In America, it’s generally unwise to bet against the billionaires. And in California, the billionaires are behind legalization—in a big way.
The rich and powerful are pouring money into Prop. 64, the ballot measure that would legalize small amounts of cannabis for adults 21 and over in the nation’s most populous state—the home of the biggest and most sophisticated cannabis industry on the planet.
With just over a month to go before Election Day, pro-legalization forces had recorded more than $18 million in campaign contributions, according to the most recent campaign finance records, swamping the paltry $2.4 million raised by the prohibition set.
The Prop. 64 campaign is led by tech billionaire Sean Parker, but also has been getting cash from a nonprofit controlled by billionaire liberal benefactor George Soros. It’s got the money to buy all the airtime it needs to swing undecided voters—of which there aren’t many left.

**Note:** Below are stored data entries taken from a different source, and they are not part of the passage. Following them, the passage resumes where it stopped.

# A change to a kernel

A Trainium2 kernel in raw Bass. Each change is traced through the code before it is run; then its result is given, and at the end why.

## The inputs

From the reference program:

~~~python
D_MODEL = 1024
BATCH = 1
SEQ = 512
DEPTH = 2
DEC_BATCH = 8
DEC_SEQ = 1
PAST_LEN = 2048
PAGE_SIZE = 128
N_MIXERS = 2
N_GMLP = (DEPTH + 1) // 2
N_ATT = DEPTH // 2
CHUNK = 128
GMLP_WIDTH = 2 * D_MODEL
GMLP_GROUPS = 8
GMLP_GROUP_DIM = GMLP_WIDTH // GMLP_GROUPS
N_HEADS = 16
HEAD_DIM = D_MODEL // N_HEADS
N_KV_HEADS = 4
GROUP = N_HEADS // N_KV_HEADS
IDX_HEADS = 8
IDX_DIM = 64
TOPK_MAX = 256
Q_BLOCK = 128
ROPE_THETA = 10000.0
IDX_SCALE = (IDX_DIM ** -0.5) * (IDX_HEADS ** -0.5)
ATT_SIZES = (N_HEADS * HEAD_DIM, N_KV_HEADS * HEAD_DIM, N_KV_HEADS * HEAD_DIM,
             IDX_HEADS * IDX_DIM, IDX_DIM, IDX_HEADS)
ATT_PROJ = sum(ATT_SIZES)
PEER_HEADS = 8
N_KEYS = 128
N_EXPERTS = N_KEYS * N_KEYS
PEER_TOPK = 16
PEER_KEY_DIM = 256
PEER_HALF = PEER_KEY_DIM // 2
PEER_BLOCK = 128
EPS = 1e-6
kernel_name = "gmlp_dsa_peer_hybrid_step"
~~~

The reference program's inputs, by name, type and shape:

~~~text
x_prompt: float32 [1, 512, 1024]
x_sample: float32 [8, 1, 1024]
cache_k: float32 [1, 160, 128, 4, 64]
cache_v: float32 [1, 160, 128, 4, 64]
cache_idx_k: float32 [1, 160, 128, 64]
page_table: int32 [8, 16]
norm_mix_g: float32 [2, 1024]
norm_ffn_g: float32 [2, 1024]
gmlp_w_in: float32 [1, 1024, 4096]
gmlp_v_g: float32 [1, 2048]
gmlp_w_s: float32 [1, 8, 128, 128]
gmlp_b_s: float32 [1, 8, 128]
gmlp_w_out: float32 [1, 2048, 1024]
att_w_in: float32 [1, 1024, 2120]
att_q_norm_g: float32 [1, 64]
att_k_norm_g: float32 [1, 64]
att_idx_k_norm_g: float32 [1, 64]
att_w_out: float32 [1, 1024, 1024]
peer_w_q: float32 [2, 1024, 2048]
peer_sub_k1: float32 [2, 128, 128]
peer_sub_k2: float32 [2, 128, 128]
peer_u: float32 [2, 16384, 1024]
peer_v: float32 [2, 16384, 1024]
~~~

Sixty percent of likely voters say they’ll vote to legalize, according to recent polling conducted by the nonpartisan Public Policy Institute of California, compared to 36 percent who said they prefer prohibition.
Legalization has support from prominent politicians like Gavin Newsom, California’s telegenic lieutenant governor. The state’s two biggest newspapers—the Los Angeles Times and San Francisco Chronicle—have both told their dwindling readerships to support the measure. Even most of the cranky pot growers in the state’s rural pot-producing regions are on board.
In all, October is looking like a victory lap rather than a desperate dash to the finish for legalization. That’s not a shock, as the state has likely been ready for quite some time.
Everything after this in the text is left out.